To: BillyZoom who wrote (32442)5/27/1998 1:18:00 PM
From: go4it  Read Replies (2) | Respond to of 35569
 
Robert,

Have you ever seen a writing like this? It is an excerpt from an article that I found.

Biotechnology is considered one of the three key technologies of the decade. For over 100 years gold has been recovered by way of the so-called McArthur Forrest process. This, in its simplest form, essentially involves grinding the ore to a fine slurry and dissolving the gold in a solution of sodium cyanide. Recovery out of solution is achieved either by reducing it back to the metallic state and precipitating it on particulate zinc or by adsorbing it onto granulated activated carbon.

Ores amenable to this simple form of processing are generally termed "free-milling". This in essence means that the particles of gold encapsulated in the host rock, being relatively large, are liberated by simply grinding to a top size of only 160 micrometres, as is with the reefs of the Witwatersrand Basin in South Africa.

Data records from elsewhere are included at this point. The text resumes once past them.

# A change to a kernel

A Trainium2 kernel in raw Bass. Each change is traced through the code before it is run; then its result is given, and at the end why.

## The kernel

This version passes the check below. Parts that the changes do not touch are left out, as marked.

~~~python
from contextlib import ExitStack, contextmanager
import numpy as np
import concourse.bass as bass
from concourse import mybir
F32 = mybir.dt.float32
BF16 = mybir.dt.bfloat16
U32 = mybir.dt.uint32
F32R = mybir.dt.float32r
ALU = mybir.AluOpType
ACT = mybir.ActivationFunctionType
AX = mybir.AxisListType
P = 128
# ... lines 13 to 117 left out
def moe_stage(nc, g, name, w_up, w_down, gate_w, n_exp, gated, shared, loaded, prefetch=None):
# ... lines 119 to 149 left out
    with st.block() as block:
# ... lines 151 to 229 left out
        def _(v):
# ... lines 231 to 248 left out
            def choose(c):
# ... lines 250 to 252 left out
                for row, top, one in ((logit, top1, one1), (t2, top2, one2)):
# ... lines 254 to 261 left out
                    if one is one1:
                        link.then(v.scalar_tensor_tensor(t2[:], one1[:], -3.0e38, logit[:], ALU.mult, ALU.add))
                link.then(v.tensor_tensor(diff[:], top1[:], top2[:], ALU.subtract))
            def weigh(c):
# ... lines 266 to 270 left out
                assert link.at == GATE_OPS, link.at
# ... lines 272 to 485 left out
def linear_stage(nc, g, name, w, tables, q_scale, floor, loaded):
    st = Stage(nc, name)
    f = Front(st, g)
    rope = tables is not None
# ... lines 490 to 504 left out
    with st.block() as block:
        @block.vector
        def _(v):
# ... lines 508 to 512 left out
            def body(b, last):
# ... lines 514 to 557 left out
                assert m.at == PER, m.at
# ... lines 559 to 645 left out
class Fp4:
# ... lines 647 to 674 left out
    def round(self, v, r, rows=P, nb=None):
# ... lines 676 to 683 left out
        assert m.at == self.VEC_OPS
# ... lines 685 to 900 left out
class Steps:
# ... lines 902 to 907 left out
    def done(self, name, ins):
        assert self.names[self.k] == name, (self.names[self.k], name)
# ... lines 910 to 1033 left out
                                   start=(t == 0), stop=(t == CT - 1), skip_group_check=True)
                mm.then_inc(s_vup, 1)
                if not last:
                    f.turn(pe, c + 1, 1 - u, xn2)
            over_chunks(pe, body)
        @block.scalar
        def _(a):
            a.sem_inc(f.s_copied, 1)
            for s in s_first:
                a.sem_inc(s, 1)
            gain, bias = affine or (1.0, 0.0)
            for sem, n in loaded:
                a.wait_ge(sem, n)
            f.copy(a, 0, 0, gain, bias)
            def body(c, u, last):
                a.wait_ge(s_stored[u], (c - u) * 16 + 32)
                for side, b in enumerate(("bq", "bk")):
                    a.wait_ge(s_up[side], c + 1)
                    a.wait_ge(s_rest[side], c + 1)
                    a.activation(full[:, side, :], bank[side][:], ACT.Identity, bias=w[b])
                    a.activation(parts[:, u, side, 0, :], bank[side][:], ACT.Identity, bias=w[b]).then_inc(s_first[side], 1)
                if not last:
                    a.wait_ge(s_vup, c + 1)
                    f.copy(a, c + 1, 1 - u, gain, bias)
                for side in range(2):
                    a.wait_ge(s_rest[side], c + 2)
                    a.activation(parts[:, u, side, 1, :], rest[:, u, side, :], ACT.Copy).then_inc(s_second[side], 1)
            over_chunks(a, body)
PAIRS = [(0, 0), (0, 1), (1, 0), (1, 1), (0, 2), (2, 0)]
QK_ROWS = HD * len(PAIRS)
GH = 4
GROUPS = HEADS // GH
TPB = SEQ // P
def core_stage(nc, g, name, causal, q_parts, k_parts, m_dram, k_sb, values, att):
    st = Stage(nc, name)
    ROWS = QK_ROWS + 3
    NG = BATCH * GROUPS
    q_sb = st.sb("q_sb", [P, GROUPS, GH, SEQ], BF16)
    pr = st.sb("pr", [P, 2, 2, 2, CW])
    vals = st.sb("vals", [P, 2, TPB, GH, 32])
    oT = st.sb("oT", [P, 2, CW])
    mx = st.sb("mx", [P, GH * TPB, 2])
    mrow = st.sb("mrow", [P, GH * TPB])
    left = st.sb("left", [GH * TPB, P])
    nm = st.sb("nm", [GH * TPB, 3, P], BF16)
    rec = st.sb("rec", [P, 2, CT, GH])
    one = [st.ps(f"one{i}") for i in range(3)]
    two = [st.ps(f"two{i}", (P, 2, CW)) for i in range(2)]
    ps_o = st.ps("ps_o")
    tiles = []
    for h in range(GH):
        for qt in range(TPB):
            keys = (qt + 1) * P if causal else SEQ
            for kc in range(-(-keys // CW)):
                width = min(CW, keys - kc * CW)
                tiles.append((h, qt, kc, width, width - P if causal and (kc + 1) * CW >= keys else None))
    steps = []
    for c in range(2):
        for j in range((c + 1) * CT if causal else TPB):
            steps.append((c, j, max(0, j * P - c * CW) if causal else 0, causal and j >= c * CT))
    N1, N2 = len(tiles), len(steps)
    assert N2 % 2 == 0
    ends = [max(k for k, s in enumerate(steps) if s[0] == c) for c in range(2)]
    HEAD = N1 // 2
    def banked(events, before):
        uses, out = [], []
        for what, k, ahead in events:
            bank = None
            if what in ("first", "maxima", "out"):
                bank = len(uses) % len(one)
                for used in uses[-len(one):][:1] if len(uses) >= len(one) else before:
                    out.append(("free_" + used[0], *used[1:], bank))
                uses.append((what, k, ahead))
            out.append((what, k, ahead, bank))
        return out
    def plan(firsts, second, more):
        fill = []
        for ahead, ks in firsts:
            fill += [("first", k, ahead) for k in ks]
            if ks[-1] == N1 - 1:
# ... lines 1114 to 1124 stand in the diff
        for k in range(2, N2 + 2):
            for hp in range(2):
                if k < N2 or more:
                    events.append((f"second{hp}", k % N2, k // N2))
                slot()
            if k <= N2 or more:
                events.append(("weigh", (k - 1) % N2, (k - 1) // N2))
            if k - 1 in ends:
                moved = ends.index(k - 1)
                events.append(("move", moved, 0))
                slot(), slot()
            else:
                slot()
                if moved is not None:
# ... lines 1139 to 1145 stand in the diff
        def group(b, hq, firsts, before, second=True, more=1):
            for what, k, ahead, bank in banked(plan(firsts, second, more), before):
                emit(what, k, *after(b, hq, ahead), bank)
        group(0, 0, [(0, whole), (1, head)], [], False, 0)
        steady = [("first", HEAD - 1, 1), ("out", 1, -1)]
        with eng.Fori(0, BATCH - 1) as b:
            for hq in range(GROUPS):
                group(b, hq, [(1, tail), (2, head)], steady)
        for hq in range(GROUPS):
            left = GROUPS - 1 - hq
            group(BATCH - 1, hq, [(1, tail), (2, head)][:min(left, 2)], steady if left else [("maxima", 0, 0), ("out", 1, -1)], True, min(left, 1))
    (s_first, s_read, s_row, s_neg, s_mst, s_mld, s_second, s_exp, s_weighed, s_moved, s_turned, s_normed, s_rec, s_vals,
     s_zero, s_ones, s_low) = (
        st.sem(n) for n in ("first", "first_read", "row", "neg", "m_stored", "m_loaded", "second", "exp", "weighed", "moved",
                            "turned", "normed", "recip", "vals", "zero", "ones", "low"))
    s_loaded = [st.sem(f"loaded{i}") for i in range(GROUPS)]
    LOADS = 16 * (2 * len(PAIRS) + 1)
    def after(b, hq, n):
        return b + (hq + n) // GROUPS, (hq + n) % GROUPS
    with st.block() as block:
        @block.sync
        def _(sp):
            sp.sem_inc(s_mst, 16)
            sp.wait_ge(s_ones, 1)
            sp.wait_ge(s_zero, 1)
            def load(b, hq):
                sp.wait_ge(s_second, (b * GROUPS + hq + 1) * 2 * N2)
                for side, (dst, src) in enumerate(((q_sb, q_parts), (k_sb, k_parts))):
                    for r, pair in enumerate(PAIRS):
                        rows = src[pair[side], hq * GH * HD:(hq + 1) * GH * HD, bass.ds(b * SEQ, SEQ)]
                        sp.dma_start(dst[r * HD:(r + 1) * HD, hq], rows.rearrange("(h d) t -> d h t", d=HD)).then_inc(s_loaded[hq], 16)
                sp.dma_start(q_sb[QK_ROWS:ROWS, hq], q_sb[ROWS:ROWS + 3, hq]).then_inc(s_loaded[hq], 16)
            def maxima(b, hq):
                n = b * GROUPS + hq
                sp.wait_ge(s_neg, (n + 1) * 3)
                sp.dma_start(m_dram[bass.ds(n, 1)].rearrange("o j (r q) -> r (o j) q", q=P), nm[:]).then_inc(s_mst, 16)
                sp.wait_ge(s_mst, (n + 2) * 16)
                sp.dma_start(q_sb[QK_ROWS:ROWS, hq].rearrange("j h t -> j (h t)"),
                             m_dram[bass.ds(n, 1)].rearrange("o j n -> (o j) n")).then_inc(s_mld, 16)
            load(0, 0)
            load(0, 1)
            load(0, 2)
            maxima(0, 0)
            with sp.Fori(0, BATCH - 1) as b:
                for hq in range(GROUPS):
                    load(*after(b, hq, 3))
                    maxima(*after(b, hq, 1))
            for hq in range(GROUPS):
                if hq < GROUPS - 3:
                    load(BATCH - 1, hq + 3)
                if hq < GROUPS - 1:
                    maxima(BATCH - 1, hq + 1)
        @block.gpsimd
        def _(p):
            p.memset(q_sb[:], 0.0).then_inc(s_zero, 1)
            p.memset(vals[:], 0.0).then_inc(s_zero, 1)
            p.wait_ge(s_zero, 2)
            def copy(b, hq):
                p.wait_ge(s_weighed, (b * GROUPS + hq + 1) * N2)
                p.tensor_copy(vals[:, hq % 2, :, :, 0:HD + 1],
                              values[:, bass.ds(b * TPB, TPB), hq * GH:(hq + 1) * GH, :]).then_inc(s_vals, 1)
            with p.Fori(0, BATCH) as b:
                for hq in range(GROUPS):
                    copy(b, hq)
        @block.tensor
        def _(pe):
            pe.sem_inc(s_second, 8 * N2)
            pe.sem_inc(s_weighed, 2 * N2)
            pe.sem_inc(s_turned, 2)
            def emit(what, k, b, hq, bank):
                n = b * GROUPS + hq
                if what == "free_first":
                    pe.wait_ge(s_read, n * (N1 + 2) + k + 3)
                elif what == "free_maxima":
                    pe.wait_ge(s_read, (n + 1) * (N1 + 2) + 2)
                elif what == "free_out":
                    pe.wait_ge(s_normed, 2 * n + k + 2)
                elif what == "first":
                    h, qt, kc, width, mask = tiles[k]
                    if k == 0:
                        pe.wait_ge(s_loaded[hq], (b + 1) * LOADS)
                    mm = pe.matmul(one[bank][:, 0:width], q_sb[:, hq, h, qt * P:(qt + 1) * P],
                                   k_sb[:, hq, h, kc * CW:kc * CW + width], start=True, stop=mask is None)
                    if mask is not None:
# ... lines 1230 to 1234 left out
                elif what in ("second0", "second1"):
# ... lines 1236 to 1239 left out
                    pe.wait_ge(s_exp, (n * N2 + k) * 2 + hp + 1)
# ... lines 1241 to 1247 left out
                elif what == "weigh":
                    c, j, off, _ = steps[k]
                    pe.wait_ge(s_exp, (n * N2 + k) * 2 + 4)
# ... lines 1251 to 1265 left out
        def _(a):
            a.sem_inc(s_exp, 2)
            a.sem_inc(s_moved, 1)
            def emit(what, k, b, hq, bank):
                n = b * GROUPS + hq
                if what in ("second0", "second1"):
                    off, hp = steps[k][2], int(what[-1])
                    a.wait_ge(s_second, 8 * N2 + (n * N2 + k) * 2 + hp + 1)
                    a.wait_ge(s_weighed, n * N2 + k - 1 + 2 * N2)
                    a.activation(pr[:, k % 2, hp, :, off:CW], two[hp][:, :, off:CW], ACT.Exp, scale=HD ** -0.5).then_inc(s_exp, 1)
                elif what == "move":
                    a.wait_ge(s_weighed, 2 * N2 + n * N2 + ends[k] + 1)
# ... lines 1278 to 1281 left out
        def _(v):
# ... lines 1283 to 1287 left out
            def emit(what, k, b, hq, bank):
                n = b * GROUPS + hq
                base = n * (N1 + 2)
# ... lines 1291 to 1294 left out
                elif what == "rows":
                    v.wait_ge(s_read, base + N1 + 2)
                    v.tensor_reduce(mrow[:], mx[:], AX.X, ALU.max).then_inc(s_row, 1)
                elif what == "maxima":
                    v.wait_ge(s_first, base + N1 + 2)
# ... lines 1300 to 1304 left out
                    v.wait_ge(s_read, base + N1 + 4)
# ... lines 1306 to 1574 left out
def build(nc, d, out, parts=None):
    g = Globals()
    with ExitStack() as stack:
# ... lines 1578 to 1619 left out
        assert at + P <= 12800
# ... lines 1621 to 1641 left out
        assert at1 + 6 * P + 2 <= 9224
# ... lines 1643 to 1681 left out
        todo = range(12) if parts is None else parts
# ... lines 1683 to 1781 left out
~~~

In other parts of the world it is not as simple. These gold deposits, termed hydrothermal, are pyritic and often contain appreciable quantities of arsenic as arsenopyrite; obviously a major environmental hazard. Gold associated with these deposits is extremely fine and generally occluded in the crystal structure of the sulphide minerals. No amount of grinding will liberate the metal. For example, at a grind size typical of that used on the Witwatersrand, yields of only 30 percent, sometimes as low as 6 percent, are obtained. Only with the destruction of the pyritic minerals can all the gold be released and an acceptable recovery achieved.